I say that only half in jest. You know, when I asked Al Gore to become the nominee for Vice President on our Democratic ticket, I did it after we had a long set of talks, and we agreed that we were going into an uncertain time when we had to make difficult decisions rooted in what was best for the United States over a 10- or a 20- or a 30-year period, that might not be popular in the short run, that might not even be able to be easily explained in the short run. We knew that.
And we and our wonderful spouses made a commitment to an administration that would always look toward the future, that would always embrace new ideas, that would have the highest standards of excellence, but most important of all, would seek to find common ground in the things we all believe in: the preservation of the American dream, bringing Americans together around work and responsibility and family and community, leading the world into a new era of peace and prosperity, and giving our children the opportunity to have a better future in the 21st century. And I am very grateful for that.
One of the reasons I like dealing with people like your mayor is that they're open to new ideas and to changing things. And thanks to the Vice President, we've done a lot of those things he talked about. It may take 10 more years, but some day America will develop what we call in our administration a clean car, one that will get triple or quadruple the mileage that automobiles get today and produce less air pollution and contribute less to the global warming that we all now see all the scientists in the world saying is a problem. There may not be a single vote in it, but our children will live in a better world because Al Gore made a partnership with the auto companies for a clean car and a cleaner future. That is the sort of thing that we have tried to do.

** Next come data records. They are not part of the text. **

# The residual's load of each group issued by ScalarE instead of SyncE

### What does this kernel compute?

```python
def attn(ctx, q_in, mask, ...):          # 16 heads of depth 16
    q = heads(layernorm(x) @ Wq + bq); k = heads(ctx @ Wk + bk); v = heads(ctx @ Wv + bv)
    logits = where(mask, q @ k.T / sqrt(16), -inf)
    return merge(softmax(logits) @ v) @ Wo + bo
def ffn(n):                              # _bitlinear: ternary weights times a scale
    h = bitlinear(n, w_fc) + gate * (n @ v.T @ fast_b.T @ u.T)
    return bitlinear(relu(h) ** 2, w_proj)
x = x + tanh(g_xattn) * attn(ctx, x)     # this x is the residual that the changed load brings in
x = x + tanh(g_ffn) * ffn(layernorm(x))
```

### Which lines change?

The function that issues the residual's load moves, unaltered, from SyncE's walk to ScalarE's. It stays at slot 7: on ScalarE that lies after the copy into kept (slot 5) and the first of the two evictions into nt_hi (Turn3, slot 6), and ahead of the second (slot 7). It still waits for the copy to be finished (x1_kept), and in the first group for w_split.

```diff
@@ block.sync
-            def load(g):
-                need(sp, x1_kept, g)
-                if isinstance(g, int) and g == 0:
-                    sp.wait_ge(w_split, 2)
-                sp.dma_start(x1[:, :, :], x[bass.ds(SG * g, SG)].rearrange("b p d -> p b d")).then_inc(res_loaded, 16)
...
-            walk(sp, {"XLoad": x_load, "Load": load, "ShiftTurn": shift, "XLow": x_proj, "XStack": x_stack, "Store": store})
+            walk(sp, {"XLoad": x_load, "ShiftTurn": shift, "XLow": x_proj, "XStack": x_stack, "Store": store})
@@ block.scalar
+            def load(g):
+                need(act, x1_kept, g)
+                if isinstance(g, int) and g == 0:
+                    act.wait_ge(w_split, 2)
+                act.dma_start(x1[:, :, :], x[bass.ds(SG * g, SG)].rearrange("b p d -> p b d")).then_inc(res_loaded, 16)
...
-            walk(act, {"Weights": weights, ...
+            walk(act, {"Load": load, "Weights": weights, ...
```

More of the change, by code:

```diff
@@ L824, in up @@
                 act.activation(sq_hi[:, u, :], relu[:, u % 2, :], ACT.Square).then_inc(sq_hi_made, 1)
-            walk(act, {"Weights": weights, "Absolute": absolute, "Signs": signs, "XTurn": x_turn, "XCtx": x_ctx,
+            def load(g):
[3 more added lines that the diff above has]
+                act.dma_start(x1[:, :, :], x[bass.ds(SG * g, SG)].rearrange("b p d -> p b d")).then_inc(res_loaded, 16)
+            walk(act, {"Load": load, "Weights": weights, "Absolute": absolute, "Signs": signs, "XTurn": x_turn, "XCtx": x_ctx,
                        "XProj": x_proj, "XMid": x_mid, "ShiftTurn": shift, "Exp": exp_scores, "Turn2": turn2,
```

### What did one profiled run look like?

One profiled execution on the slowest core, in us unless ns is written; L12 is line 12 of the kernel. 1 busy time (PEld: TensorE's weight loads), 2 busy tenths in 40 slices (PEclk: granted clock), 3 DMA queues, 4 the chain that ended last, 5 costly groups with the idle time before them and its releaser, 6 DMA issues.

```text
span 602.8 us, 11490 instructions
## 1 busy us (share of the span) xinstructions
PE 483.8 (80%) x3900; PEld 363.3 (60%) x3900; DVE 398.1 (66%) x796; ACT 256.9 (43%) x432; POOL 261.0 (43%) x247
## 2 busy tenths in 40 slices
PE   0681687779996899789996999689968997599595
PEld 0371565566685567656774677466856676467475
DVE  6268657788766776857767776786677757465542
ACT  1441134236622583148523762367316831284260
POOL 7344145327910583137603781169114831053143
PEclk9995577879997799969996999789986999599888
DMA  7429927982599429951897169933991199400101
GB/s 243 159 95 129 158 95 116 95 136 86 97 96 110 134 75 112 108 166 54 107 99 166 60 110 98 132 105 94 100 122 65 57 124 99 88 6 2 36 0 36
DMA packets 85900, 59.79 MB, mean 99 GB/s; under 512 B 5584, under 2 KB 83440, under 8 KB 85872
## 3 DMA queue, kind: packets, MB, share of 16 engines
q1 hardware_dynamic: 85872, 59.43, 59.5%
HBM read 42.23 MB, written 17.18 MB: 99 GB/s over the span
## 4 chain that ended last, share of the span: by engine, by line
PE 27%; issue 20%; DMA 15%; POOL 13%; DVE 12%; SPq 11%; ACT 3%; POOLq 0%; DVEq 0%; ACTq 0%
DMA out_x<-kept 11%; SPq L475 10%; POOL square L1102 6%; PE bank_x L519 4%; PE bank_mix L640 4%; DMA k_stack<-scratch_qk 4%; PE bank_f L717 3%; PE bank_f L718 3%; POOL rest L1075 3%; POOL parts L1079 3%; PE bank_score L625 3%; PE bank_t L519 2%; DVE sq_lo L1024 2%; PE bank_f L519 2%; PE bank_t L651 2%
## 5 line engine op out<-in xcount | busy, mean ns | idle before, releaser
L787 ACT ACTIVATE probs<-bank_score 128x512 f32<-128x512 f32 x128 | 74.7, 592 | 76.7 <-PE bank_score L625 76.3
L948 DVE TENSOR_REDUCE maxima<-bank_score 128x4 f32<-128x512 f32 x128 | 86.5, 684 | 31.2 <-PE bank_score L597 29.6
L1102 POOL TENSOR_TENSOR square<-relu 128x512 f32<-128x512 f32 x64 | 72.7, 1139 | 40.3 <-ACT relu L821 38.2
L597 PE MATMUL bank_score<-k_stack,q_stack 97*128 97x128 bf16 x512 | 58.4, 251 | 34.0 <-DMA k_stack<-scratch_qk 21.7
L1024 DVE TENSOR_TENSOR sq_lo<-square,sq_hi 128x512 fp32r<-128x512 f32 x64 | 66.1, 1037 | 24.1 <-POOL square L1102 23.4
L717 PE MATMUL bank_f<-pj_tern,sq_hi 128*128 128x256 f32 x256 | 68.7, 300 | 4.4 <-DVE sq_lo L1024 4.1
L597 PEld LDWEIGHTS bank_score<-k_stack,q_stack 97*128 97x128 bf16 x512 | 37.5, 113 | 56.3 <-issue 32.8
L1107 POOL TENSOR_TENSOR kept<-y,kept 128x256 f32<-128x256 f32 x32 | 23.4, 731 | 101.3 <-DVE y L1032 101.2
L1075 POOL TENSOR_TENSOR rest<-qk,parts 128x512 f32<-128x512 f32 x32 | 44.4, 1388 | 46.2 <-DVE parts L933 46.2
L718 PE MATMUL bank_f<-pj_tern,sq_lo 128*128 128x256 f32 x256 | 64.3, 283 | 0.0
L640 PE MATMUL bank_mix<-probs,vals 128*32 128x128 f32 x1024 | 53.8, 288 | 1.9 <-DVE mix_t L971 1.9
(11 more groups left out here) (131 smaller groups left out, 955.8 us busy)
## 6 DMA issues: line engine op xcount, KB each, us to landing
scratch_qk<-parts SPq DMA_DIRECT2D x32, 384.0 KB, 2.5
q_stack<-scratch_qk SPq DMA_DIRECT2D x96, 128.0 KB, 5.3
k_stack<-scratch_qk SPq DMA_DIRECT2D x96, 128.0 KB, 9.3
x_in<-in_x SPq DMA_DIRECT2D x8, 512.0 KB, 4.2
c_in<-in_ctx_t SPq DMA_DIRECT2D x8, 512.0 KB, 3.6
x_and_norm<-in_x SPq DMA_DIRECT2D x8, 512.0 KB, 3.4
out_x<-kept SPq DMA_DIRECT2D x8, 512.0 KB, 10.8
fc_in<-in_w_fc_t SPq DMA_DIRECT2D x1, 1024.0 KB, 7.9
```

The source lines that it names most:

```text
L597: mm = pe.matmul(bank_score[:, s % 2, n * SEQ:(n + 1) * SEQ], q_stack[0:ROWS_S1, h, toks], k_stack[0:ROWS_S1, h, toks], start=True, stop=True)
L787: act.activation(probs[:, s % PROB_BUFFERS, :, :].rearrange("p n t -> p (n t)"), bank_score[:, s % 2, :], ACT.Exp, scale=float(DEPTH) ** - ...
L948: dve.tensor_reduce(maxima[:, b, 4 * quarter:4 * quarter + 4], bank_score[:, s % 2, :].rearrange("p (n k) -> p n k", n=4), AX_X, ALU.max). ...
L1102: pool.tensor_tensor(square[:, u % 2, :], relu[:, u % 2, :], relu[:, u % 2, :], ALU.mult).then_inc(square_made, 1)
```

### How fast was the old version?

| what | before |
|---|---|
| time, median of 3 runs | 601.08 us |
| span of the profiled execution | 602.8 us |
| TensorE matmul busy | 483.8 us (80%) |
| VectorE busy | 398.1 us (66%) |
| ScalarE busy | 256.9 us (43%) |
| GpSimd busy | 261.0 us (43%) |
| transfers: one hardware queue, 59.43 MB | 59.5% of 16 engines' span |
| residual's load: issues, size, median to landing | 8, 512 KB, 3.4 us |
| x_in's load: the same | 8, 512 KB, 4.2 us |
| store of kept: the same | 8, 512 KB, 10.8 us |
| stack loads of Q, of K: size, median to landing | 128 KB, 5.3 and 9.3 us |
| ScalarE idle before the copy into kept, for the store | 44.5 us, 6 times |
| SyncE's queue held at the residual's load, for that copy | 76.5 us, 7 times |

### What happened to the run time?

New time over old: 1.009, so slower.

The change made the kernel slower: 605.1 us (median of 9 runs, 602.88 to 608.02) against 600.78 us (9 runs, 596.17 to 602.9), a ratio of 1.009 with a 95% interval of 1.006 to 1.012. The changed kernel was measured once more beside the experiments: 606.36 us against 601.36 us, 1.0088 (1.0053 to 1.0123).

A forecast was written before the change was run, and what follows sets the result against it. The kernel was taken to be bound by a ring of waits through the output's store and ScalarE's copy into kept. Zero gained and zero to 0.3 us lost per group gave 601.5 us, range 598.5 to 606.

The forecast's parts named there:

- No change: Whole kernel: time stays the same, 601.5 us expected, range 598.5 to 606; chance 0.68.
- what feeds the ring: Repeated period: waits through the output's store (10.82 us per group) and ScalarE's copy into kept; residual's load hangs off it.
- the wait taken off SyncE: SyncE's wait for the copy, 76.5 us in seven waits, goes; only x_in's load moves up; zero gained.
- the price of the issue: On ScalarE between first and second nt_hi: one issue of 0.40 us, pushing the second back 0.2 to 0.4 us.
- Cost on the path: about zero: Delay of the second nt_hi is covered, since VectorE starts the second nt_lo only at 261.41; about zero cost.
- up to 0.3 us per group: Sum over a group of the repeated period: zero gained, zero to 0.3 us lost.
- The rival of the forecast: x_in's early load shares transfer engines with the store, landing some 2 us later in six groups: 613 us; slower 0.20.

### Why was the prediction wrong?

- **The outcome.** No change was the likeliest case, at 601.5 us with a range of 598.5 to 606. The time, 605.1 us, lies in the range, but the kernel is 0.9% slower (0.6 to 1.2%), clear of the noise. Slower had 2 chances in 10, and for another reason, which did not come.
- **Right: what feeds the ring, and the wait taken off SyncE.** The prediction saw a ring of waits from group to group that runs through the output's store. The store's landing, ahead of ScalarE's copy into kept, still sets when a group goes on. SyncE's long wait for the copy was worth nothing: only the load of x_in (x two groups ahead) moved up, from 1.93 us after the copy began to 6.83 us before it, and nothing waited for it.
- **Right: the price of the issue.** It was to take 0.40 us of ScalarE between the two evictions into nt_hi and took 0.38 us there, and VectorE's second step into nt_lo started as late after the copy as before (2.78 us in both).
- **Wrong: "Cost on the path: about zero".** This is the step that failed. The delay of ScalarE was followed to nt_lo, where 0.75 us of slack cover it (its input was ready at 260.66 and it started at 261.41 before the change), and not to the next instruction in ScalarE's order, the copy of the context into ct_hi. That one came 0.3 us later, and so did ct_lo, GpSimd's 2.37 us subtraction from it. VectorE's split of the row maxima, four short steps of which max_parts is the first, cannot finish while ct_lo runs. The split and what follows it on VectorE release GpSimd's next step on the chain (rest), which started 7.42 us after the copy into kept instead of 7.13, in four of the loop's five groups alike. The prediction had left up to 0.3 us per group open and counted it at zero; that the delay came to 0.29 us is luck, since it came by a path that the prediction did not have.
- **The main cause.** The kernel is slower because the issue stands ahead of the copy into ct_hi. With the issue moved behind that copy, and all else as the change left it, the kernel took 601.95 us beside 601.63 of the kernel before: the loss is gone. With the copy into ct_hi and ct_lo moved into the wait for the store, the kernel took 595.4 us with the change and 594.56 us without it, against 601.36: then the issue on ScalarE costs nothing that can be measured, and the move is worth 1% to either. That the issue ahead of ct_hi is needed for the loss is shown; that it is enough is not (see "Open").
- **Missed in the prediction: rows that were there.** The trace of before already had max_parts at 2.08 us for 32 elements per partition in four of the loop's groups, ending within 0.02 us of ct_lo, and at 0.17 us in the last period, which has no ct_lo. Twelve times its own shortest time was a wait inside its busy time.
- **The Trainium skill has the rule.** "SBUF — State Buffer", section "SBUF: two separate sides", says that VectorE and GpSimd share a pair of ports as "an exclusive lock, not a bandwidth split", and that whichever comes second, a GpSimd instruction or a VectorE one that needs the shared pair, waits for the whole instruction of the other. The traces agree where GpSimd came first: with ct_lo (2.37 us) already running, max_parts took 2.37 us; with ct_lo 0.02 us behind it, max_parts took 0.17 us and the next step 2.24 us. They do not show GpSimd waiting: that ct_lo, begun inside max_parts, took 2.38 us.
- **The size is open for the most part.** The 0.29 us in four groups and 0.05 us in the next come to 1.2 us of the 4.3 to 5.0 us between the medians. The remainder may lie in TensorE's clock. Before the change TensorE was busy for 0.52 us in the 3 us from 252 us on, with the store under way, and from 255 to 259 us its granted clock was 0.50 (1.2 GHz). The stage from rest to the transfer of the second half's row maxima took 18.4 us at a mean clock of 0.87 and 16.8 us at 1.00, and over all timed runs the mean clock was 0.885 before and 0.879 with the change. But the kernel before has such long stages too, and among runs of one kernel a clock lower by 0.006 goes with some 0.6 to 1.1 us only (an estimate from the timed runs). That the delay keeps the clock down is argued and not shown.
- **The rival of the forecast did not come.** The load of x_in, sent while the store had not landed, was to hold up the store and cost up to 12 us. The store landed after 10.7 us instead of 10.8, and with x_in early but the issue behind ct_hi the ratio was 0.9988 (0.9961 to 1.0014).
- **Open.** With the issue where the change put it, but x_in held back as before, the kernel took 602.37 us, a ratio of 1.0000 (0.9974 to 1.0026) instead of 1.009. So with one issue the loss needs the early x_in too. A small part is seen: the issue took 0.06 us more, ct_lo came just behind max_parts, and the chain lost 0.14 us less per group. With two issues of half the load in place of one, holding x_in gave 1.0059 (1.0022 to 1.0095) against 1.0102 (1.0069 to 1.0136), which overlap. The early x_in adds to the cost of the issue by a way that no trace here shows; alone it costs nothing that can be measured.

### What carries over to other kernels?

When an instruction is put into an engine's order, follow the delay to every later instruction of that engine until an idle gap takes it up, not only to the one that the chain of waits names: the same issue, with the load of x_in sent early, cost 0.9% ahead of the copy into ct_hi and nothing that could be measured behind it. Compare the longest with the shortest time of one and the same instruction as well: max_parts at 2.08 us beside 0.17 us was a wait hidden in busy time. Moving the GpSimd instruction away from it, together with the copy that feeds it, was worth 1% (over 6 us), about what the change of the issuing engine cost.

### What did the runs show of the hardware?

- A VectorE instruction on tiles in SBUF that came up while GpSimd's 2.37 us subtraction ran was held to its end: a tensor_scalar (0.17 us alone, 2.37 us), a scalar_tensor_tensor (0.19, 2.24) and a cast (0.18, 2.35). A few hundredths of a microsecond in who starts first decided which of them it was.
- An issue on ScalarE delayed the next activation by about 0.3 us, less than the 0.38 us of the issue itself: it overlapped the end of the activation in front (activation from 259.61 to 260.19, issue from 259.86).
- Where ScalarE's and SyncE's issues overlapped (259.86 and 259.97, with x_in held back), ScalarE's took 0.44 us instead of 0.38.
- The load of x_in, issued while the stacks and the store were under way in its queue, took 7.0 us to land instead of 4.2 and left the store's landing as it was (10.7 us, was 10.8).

When we started this work on reinventing Government, I said, you know, there's never been a single incident when a President or an administration generated any popular support for changing the way the Government works. But we are going into a new age, and we can no longer have a top-down bureaucracy that is too heavy with management, that delivers too few services, and is too oriented toward yesterday's top-down regulation. It may not be any sort of political benefit in it, but 10 years from now, our country will be better off because we have downsized the Government, because we have abolished regulations, because we have forged new partnerships with people to do the right things because they want to do the right things, not because someone in Washington is figuring out 900 different ways to tell them how to do it.

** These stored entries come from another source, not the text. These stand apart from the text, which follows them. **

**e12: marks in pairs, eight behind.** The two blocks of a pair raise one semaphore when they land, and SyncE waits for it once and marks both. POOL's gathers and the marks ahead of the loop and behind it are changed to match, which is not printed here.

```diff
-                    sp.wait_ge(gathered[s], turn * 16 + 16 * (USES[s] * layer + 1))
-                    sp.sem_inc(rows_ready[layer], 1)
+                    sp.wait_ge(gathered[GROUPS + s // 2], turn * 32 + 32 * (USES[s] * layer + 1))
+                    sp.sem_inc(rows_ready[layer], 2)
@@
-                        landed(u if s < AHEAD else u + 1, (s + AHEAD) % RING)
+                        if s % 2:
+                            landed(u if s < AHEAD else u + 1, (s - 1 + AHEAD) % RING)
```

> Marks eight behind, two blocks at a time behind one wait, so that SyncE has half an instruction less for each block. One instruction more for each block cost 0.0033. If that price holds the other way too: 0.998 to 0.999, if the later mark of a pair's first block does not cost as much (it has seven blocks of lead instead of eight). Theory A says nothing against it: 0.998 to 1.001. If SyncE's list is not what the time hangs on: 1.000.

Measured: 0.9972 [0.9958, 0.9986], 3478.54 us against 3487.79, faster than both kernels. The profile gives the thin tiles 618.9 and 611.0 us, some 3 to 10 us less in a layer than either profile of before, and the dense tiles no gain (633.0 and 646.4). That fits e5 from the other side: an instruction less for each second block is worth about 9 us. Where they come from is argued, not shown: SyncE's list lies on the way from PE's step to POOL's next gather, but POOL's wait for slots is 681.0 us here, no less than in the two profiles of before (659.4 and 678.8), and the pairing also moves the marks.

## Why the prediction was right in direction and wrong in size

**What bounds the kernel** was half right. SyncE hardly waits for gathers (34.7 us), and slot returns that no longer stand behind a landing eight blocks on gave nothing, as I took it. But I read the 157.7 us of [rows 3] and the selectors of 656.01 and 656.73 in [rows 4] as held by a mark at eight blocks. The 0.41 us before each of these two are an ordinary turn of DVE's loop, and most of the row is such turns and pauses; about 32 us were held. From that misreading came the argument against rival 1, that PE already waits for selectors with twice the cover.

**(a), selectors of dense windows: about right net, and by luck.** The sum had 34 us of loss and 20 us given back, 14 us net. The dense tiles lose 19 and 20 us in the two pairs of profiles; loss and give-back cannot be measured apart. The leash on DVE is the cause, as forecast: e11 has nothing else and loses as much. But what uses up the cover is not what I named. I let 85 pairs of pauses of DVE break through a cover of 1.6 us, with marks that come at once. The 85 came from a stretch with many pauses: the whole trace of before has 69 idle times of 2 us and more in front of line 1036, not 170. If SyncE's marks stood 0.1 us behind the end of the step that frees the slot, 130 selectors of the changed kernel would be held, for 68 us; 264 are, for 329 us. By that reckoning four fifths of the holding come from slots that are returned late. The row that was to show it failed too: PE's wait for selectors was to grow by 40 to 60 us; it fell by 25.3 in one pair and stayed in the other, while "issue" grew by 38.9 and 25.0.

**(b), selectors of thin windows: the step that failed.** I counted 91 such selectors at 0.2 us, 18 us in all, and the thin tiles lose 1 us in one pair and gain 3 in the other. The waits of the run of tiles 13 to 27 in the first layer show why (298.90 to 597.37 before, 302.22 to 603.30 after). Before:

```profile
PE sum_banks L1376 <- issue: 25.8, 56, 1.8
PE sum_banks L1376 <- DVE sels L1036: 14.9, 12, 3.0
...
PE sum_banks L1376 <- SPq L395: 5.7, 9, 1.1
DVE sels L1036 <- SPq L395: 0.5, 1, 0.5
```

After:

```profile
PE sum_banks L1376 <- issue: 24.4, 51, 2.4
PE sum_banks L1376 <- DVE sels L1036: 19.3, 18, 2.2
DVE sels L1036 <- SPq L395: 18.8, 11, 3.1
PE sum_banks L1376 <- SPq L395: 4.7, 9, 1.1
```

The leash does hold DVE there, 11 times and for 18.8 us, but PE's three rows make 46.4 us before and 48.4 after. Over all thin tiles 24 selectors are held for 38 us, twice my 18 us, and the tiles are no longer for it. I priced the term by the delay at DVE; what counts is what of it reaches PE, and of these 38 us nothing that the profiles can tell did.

These are the kinds of things that we have tried to do. And I say that simply to make this point, that I really have appreciated the kind of partnership that the mayor discussed that the Vice President and I have enjoyed. We've done a lot of things that no other administration has done. And we have been told we were politically crazy for doing it. We were advised not to liberate Haiti, but we did it and it worked out all right.
We were advised that if I became the first sitting President to take on the NRA over the issues of the Brady bill and the assault weapons ban that it would be a terrible political mistake. And it turned out to be a terrible political mistake for a lot of brave Members of the House of Representatives who laid down their seats in Congress so that we could keep Uzis out of schools and off the street and keep kids from being shot down in drive-by shootings, but it was the right thing to do.
And let me tell you, we were told that we had no business becoming the first administration to ever take on the powerful tobacco companies in our campaign to reduce teenage smoking. But 3,000 kids start smoking every day, and 1,000 of them will have their lives shortened as a result. And who cares what the political consequences are? It is the right thing to do. And that is the kind of thing we are trying to do.
I say that to make this general point about why it is so important that you're here today. This is an incredible country that we have been given, and we happen to have been given the responsibility to live in this country at a remarkable moment in history.
When I ran for President in 1991 and 1992, I did so believing that the end of the cold war and the dawn of this new global economy presented us with challenges which would require us to change the way we conducted our business, both personally as families and communities and as a country, and that we had to break out of a lot of the established ideas that both parties had advanced. And I wanted to do that. I did not imagine, even though I thought I understood it well, the absolute scope and sweep and depth of those changes.
And I come here tonight to tell you that I believe we are living through the period of most profound change in the way we live and work as Americans that we have experienced in 100 years.
It was about 100 years ago when we basically became an industrial and more urbanized country, shifting from an agricultural and rural country. And we had to decide what that meant about how we were going to treat each other. For when we became an industrial country, a lot of people were getting fabulously wealthy, and it was a time of incredible opportunity. But a lot of the ties that bound people together were uprooted; families were uprooted; whole communities began to disappear. People came to great urban centers looking for opportunities. Immigrants came here from other countries looking for opportunities. And those that found them were doing very well. But we also saw children working 10, 12, 14 hours a day, 6 days a week in the mines and the factories of this country. We saw an absolute disregard for the preservation of our natural resources.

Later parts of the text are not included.